_Exercise directions:_ From the entries below, return only the lines starting at the one that contains "lnr[w][:], AF.Exp, scale=-0.5)" and ending at the one that contains "g j (i t) -> p", exactly as they stand.

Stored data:
::::::::::

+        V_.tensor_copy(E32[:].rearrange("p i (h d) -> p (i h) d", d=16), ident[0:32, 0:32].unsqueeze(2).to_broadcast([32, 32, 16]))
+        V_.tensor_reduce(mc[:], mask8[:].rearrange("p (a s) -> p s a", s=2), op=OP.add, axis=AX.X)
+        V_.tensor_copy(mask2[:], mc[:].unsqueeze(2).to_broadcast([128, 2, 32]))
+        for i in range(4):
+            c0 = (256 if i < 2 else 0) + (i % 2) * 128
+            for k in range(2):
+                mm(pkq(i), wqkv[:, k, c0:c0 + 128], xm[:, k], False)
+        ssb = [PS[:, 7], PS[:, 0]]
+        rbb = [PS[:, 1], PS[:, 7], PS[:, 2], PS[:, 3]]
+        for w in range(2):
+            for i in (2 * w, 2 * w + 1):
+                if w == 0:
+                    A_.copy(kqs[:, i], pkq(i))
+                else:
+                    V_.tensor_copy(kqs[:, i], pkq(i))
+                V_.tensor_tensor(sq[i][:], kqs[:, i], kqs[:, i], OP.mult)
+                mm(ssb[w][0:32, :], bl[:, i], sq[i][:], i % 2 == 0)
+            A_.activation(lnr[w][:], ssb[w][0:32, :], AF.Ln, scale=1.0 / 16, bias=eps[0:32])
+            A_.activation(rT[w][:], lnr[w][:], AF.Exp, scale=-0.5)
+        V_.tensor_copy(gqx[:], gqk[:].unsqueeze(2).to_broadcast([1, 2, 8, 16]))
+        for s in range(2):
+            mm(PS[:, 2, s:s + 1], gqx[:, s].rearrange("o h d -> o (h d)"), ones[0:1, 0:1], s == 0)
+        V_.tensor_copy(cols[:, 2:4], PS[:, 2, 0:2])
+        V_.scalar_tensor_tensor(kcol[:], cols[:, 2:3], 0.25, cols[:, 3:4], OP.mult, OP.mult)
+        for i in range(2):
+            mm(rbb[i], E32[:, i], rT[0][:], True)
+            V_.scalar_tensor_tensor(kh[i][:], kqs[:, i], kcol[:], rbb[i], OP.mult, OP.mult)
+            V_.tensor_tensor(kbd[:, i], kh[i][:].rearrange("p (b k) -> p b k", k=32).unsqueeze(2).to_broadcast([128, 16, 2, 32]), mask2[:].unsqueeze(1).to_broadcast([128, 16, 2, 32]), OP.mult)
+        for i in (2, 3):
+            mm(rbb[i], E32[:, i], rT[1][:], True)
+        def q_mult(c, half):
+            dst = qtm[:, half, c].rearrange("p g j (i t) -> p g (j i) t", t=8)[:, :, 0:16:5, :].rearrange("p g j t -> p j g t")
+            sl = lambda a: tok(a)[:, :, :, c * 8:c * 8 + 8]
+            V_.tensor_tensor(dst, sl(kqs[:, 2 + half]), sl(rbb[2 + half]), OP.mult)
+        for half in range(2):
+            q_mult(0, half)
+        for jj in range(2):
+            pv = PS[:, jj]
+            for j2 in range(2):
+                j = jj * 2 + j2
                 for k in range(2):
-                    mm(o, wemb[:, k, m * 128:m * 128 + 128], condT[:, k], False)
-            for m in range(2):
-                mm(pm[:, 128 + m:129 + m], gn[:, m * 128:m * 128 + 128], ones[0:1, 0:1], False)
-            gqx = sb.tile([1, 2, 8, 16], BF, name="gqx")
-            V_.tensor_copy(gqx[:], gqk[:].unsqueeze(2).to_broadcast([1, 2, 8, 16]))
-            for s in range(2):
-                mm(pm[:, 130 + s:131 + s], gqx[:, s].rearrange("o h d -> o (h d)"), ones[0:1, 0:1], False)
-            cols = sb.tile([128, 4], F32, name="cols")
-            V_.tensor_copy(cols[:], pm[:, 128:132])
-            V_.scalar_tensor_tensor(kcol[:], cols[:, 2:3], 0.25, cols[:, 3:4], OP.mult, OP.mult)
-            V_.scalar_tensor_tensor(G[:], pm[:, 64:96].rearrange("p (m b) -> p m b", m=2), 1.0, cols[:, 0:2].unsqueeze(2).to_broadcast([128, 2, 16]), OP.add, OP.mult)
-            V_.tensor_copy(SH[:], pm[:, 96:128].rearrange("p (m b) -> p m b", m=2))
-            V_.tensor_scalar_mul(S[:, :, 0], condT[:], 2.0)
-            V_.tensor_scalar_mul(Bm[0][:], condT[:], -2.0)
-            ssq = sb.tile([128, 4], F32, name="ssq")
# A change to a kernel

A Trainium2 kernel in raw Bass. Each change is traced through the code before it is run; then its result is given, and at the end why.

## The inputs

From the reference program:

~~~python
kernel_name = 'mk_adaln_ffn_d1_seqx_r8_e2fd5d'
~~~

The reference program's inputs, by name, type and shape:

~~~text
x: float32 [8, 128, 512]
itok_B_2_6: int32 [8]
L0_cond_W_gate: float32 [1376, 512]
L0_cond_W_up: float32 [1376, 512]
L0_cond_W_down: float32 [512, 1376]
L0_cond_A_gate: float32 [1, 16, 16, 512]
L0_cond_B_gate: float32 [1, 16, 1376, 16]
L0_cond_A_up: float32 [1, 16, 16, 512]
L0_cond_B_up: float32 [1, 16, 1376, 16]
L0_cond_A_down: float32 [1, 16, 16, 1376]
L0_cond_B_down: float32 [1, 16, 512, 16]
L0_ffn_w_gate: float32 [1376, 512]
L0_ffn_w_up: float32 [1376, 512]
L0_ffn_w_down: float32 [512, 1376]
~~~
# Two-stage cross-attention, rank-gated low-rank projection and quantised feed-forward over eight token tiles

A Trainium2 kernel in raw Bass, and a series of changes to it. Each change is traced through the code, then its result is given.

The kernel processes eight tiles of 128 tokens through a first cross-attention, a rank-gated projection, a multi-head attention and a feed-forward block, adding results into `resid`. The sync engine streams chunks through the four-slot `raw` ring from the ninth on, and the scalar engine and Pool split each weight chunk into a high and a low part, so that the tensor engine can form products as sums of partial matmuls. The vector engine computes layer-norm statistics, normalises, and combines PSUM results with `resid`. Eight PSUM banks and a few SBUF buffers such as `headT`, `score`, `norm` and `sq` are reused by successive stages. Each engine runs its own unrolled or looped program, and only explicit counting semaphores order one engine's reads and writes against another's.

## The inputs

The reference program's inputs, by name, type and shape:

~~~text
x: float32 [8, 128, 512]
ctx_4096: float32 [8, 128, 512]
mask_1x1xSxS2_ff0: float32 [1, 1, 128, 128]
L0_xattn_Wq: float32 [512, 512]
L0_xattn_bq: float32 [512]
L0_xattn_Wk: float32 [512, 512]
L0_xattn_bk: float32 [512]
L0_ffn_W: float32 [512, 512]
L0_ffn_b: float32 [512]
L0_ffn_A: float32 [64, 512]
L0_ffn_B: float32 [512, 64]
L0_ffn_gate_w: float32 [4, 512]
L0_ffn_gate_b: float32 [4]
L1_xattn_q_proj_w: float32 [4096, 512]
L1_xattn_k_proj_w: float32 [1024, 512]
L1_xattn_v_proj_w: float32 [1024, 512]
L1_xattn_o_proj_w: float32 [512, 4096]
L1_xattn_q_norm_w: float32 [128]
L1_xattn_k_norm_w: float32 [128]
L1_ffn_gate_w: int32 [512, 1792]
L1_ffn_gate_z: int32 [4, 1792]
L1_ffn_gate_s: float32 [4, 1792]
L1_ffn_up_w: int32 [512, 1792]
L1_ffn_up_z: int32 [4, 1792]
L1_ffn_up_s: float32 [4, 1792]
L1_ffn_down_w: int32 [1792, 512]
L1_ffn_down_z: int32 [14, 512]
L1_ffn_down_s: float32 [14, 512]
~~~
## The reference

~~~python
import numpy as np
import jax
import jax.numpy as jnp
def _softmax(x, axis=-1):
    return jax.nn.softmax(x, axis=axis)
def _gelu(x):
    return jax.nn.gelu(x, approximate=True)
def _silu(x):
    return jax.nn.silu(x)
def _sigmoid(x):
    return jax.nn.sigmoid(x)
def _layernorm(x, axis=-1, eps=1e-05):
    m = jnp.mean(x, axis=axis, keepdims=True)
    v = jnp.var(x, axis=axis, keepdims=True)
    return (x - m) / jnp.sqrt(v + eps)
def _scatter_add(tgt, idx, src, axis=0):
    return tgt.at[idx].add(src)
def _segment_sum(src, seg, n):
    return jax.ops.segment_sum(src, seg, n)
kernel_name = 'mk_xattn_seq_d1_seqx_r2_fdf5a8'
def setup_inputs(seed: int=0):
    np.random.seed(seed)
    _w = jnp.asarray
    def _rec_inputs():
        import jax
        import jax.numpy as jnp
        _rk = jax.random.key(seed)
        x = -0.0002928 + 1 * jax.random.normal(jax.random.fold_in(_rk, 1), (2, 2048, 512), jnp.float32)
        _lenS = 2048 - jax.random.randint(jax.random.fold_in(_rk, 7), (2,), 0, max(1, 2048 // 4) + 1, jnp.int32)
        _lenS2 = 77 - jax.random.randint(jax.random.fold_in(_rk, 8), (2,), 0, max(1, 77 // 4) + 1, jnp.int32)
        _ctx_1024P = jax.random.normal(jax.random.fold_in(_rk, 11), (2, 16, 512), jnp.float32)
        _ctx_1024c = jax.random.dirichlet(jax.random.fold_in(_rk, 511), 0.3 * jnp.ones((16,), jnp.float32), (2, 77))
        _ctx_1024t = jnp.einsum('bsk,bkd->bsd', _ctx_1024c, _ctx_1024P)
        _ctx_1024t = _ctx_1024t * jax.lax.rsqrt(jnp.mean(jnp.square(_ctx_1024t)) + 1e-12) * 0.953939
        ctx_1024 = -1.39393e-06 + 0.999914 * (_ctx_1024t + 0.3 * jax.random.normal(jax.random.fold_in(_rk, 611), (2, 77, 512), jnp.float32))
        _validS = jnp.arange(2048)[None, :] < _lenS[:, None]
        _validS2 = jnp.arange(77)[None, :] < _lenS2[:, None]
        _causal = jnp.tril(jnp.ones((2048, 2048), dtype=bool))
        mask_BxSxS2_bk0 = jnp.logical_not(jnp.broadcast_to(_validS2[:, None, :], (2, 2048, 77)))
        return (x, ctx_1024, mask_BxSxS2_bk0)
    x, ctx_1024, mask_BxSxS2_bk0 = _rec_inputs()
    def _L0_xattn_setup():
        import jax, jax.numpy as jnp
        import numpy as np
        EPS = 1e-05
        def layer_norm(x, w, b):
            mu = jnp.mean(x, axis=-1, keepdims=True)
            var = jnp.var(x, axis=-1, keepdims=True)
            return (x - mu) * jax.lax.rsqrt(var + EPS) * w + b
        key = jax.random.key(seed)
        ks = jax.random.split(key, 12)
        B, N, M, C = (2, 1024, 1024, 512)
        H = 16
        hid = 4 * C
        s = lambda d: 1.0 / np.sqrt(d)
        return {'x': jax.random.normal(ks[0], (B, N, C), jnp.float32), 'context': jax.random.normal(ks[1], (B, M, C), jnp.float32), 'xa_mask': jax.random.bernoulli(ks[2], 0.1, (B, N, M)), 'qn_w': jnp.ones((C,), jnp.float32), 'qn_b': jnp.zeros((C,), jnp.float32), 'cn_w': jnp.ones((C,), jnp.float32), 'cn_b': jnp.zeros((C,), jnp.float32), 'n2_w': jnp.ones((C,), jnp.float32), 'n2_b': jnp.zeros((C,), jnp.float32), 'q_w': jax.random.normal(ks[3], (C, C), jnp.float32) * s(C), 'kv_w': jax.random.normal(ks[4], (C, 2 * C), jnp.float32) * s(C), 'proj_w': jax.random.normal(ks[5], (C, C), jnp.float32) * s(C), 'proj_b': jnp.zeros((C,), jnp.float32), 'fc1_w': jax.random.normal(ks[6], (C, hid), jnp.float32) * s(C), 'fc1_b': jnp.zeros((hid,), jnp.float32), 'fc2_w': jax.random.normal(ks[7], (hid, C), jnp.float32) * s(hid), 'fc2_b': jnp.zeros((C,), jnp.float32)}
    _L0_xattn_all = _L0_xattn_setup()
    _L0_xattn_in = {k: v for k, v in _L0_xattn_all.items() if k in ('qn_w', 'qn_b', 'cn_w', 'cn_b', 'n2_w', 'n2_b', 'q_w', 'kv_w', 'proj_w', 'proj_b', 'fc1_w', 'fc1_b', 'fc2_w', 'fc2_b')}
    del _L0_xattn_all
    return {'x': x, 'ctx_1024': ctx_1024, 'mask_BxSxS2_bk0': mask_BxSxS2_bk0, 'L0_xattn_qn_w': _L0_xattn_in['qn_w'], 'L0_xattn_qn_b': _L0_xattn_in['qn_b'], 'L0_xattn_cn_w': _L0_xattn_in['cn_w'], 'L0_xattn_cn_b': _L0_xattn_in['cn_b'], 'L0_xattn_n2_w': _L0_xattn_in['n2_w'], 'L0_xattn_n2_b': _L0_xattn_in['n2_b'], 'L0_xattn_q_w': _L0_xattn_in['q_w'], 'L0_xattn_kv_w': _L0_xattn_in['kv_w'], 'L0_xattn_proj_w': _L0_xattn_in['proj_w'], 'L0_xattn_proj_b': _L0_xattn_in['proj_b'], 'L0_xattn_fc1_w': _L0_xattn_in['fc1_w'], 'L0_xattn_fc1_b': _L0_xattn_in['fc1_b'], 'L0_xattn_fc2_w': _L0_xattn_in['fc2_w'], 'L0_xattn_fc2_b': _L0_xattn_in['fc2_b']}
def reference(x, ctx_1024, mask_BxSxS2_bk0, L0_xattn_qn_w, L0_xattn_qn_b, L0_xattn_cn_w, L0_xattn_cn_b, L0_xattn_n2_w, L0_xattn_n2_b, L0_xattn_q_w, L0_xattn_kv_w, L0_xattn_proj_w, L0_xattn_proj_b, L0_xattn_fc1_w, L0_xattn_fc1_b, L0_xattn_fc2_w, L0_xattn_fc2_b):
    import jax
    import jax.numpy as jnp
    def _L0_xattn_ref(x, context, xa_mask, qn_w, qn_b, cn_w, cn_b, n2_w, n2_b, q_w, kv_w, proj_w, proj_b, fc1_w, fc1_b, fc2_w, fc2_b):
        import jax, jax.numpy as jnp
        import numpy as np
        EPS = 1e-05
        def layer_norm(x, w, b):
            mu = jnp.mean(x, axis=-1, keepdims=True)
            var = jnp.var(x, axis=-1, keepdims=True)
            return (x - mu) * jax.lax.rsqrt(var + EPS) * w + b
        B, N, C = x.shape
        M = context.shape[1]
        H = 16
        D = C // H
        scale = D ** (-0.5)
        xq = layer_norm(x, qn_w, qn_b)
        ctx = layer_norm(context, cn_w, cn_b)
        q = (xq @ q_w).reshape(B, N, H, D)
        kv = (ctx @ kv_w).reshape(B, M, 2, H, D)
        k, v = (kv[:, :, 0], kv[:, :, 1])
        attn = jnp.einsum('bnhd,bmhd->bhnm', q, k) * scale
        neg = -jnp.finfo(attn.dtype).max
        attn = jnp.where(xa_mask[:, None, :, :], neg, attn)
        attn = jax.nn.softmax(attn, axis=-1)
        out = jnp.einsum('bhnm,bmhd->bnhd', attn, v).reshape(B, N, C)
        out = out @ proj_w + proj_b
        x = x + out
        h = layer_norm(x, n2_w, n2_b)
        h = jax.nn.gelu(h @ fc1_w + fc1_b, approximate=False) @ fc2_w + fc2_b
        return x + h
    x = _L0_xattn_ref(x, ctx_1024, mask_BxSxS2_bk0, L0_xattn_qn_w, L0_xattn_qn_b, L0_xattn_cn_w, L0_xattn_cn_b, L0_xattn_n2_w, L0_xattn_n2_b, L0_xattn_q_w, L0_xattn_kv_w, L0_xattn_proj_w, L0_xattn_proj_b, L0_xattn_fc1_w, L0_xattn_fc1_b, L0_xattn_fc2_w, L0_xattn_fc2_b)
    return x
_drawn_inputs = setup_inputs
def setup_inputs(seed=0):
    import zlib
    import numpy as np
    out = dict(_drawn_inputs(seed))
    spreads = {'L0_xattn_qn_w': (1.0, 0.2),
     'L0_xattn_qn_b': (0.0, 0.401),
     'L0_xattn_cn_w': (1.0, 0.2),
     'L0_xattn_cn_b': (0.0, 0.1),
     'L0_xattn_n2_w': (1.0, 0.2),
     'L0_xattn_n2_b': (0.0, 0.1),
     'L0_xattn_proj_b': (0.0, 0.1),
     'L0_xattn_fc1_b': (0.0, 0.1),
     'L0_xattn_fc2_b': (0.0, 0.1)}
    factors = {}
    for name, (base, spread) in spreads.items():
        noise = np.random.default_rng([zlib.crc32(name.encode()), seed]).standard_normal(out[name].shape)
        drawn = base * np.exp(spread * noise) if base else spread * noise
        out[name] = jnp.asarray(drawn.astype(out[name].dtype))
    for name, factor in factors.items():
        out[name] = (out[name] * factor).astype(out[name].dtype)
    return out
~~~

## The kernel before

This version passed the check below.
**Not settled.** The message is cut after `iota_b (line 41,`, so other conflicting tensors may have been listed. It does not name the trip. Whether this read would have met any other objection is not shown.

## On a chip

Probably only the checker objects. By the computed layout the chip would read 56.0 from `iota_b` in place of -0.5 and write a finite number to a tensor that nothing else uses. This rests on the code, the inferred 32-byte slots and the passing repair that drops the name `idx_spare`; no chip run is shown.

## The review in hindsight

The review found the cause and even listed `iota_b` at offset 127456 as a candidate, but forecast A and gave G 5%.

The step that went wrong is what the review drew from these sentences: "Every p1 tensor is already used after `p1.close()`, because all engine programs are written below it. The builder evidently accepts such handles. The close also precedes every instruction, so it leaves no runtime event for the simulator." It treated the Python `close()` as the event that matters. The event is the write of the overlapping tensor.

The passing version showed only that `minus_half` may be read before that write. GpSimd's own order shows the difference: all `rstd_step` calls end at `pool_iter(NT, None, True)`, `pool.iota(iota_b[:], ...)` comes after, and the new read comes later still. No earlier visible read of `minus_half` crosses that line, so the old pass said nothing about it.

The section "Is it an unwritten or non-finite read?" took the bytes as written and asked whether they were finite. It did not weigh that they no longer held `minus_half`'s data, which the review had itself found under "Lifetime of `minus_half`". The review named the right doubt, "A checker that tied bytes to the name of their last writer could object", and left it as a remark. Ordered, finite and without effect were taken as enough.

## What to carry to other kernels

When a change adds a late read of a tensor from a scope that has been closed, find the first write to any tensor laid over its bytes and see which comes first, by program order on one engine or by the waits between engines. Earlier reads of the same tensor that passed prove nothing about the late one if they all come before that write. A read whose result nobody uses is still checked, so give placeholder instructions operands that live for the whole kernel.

::::::::::

_Exercise output:_
+            A_.activation(rT[w][:], lnr[w][:], AF.Exp, scale=-0.5)
+        V_.tensor_copy(gqx[:], gqk[:].unsqueeze(2).to_broadcast([1, 2, 8, 16]))
+        for s in range(2):
+            mm(PS[:, 2, s:s + 1], gqx[:, s].rearrange("o h d -> o (h d)"), ones[0:1, 0:1], s == 0)
+        V_.tensor_copy(cols[:, 2:4], PS[:, 2, 0:2])
+        V_.scalar_tensor_tensor(kcol[:], cols[:, 2:3], 0.25, cols[:, 3:4], OP.mult, OP.mult)
+        for i in range(2):
+            mm(rbb[i], E32[:, i], rT[0][:], True)
+            V_.scalar_tensor_tensor(kh[i][:], kqs[:, i], kcol[:], rbb[i], OP.mult, OP.mult)
+            V_.tensor_tensor(kbd[:, i], kh[i][:].rearrange("p (b k) -> p b k", k=32).unsqueeze(2).to_broadcast([128, 16, 2, 32]), mask2[:].unsqueeze(1).to_broadcast([128, 16, 2, 32]), OP.mult)
+        for i in (2, 3):
+            mm(rbb[i], E32[:, i], rT[1][:], True)
+        def q_mult(c, half):
+            dst = qtm[:, half, c].rearrange("p g j (i t) -> p g (j i) t", t=8)[:, :, 0:16:5, :].rearrange("p g j t -> p j g t")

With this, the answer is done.